Generally mainstream media (bad actors like FoxNews and PostMedia excepted) covers these facts fairly well. AP News for world news, CBC for Canadian news and it's basically all covered. The mainstream sources generally won't report unconfirmed sources, so if I'm particularly interested in a story I may seek out other sources, knowing the sources will be more unreliable. Indy media is hungrier and will be willing to publish unconfirmed information, I know that when looking into it.

But for the most part this is time consuming. If the source you're reading in indy media today does get confirmed, I'll read about it in AP News or CBC tomorrow. But if it turns out to be a false rumour, you'll see it, may not see the retraction the next day, while I'll never seeing it at all.
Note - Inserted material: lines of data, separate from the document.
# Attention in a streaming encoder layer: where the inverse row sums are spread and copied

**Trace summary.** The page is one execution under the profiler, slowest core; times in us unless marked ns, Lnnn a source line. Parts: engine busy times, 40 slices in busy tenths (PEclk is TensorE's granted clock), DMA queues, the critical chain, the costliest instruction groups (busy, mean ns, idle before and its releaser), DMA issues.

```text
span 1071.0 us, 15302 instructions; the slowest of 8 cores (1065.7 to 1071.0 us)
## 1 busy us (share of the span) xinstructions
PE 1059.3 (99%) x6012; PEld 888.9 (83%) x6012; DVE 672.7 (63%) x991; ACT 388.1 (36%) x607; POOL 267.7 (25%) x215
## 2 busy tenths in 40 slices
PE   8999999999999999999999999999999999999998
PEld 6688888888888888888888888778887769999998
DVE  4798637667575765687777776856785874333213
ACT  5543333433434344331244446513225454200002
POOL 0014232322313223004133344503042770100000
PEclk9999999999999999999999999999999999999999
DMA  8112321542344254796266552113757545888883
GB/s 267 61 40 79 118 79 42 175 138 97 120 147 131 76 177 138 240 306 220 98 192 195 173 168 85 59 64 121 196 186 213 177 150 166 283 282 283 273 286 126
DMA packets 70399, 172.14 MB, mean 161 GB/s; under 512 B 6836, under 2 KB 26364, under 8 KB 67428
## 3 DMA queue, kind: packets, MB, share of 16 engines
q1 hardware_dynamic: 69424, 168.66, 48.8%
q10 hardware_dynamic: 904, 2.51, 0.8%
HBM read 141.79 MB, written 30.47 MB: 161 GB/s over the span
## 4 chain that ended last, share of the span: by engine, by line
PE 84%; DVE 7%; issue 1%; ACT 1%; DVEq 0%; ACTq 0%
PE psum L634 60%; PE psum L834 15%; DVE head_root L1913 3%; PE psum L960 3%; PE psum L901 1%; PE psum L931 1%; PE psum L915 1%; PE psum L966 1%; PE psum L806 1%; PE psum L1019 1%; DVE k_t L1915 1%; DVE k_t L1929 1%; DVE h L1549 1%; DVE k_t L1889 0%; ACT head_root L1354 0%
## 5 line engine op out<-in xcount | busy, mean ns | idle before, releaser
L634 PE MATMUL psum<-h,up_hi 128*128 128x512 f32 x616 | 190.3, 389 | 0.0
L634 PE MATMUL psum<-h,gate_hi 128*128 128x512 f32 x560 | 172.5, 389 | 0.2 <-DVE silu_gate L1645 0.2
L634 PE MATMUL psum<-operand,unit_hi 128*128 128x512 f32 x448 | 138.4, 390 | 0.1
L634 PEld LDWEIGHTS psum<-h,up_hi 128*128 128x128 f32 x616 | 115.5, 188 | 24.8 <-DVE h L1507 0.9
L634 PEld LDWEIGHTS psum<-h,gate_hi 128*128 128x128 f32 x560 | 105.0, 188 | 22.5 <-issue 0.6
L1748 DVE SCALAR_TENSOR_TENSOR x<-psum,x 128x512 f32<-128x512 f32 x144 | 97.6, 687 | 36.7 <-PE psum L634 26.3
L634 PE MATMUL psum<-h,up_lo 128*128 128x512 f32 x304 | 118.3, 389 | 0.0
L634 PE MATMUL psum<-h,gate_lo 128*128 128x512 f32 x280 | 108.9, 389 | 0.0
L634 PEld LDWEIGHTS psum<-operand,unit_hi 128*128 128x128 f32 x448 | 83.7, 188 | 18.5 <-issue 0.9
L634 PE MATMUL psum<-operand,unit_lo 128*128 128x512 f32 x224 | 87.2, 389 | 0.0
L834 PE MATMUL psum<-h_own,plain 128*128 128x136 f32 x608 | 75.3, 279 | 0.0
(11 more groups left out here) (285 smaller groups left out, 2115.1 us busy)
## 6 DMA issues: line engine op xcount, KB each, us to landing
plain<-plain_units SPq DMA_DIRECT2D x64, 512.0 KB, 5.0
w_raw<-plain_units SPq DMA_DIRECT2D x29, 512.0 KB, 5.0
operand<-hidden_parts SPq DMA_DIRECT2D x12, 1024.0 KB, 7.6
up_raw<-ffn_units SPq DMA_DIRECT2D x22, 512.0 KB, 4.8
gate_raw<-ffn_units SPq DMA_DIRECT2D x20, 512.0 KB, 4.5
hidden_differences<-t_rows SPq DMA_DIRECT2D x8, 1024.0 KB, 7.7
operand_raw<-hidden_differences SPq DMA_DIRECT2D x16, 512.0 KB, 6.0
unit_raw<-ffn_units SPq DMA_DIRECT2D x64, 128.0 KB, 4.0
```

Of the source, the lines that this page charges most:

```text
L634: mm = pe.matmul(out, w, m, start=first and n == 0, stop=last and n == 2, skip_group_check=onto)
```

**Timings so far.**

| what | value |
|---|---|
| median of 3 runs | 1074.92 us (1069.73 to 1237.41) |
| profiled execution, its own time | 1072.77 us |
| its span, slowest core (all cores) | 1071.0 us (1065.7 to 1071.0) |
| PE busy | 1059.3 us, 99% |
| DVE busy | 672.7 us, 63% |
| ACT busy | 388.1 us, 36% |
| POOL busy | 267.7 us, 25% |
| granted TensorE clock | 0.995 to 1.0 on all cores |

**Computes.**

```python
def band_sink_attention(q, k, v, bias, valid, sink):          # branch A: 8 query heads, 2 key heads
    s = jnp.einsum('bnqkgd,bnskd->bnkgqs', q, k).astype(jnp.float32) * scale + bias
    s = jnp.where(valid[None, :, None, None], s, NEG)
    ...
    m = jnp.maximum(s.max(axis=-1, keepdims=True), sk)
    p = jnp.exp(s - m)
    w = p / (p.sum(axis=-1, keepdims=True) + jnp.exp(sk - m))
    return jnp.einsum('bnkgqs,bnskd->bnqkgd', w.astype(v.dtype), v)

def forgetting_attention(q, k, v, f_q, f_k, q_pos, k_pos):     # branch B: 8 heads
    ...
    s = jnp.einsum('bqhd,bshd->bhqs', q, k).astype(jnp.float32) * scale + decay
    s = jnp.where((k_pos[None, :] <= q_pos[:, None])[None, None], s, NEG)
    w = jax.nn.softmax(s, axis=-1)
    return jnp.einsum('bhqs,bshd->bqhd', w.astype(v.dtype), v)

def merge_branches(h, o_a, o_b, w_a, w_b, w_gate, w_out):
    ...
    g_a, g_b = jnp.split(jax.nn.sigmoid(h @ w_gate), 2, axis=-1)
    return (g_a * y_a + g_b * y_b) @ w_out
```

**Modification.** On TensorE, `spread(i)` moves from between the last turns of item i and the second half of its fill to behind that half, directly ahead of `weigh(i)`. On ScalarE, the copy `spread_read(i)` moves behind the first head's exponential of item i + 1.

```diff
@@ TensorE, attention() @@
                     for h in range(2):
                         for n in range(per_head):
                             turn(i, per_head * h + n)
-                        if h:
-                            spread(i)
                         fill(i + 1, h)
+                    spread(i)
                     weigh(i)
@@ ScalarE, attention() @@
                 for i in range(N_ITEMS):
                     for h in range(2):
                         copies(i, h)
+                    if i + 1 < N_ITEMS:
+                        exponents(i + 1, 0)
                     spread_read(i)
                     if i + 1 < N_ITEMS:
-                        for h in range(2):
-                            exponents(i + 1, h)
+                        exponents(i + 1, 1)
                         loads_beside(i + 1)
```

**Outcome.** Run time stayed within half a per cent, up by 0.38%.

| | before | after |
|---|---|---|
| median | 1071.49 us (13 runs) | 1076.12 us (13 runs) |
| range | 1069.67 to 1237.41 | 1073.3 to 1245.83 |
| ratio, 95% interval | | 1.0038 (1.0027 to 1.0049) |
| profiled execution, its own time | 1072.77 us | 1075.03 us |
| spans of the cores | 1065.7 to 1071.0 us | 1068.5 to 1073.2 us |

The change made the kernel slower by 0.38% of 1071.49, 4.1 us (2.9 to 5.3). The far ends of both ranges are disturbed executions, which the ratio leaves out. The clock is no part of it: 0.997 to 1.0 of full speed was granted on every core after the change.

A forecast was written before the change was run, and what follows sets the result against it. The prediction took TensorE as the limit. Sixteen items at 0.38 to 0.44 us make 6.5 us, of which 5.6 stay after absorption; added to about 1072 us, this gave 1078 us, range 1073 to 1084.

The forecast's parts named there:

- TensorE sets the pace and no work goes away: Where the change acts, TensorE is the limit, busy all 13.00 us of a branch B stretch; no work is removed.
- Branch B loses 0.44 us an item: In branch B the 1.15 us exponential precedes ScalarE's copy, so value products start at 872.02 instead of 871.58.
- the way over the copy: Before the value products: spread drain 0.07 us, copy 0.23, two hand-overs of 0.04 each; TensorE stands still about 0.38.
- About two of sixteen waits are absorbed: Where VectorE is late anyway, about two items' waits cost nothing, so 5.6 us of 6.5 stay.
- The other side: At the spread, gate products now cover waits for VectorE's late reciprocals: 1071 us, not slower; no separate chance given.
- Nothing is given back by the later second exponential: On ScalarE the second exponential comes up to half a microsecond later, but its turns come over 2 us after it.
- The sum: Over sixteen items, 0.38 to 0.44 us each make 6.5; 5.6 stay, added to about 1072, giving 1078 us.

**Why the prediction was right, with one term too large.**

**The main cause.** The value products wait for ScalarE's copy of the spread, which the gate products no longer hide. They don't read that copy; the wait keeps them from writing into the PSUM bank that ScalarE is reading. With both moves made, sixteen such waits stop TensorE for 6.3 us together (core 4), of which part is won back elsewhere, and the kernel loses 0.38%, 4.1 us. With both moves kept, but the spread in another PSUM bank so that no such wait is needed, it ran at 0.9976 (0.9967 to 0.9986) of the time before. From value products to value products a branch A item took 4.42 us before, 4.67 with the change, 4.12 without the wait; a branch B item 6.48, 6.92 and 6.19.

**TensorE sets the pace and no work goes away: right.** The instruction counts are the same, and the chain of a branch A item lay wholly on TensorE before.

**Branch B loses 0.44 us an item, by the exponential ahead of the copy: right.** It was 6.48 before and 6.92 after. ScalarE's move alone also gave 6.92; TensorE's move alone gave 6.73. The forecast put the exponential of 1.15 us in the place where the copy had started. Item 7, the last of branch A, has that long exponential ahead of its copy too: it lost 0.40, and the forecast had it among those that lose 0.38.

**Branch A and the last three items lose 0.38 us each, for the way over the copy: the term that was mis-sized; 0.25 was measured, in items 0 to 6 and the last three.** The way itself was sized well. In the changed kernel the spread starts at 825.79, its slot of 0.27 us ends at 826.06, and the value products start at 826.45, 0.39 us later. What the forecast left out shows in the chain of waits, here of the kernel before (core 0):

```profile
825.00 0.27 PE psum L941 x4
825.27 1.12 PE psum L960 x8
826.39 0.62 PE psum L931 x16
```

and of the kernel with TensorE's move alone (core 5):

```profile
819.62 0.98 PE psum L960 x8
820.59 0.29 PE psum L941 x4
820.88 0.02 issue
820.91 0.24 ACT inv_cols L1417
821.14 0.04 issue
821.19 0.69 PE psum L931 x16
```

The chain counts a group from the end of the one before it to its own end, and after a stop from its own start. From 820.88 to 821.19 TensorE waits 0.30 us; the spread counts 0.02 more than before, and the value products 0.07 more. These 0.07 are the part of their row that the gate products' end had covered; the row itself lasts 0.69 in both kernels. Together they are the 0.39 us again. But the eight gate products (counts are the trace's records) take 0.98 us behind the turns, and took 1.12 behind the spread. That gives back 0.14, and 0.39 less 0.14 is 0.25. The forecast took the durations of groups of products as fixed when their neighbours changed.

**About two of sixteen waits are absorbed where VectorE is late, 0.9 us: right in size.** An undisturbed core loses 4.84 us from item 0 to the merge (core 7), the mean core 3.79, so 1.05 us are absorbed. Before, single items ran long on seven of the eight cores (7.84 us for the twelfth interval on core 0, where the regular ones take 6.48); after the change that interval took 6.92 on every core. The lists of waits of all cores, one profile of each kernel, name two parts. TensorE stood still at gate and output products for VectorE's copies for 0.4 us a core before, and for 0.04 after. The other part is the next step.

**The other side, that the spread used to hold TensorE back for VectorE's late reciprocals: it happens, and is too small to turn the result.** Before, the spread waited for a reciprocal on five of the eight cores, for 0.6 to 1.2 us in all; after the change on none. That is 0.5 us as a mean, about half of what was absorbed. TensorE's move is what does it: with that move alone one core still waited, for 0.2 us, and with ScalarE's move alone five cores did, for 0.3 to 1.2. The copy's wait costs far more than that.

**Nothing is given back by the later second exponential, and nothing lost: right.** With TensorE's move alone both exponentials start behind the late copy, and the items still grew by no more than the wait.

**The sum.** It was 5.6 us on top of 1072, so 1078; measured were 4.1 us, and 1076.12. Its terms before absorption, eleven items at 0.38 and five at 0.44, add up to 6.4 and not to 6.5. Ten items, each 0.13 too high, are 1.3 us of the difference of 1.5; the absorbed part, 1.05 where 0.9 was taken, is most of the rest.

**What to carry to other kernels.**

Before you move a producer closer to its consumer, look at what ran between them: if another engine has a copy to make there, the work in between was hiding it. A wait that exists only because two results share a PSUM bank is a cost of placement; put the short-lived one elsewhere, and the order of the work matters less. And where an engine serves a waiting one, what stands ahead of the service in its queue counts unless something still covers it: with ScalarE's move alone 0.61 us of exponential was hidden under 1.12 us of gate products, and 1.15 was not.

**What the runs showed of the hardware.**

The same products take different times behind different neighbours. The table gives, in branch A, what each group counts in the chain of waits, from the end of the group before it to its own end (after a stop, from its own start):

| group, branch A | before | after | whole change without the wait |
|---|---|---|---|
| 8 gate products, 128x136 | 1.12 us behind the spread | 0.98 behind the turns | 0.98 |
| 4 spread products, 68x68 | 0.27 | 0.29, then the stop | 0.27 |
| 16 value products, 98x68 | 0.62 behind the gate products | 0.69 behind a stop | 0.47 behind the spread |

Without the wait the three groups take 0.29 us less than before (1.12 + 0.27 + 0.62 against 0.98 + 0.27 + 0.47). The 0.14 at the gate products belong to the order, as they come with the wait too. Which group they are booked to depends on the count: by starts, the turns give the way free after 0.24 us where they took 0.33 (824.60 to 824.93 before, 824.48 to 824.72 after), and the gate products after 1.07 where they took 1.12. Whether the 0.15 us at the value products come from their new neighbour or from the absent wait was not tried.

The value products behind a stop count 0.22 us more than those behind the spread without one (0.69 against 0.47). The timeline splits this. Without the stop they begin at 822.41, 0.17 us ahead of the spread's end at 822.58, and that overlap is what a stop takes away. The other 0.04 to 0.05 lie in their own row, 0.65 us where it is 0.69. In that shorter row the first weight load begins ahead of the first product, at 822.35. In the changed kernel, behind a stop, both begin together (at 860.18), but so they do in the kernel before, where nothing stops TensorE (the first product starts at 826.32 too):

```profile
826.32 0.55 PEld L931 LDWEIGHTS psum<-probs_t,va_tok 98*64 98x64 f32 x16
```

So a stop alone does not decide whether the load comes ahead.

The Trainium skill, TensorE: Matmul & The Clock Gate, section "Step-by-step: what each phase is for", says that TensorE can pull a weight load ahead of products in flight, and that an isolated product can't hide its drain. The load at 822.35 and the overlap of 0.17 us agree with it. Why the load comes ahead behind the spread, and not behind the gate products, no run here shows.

I mean you are reading five different sources and tracking the sources you get your information from to make sure there isn't a retraction later, right? And then checking back on all of those sources every day to ensure there was no retraction? That's what you mean when you say "You can read anything on the internet and use your rational mind (if you are educated so) to filter out the truths." Because if you aren't doing all that, how do you know that something you've read might be false information? Critical thinking only works if you have the time to gather large amounts of data to apply it to.

For most of us, it's more efficient to just get news from organizations that confirm their sources and do the due diligence for us. My critical thinking tells me that the CBC and AP News isn't going to throw away the many decades of work to build their reputation just so they could misquote something Justin Trudeau says, which would be very easy for anyone to prove they did.

[-] leecalvin@lemmy.ca 2 points 1 year ago

Good answer and I admire your thinking here. I can think of a few times some long held beliefs got debunked or the original studies or articles were retracted.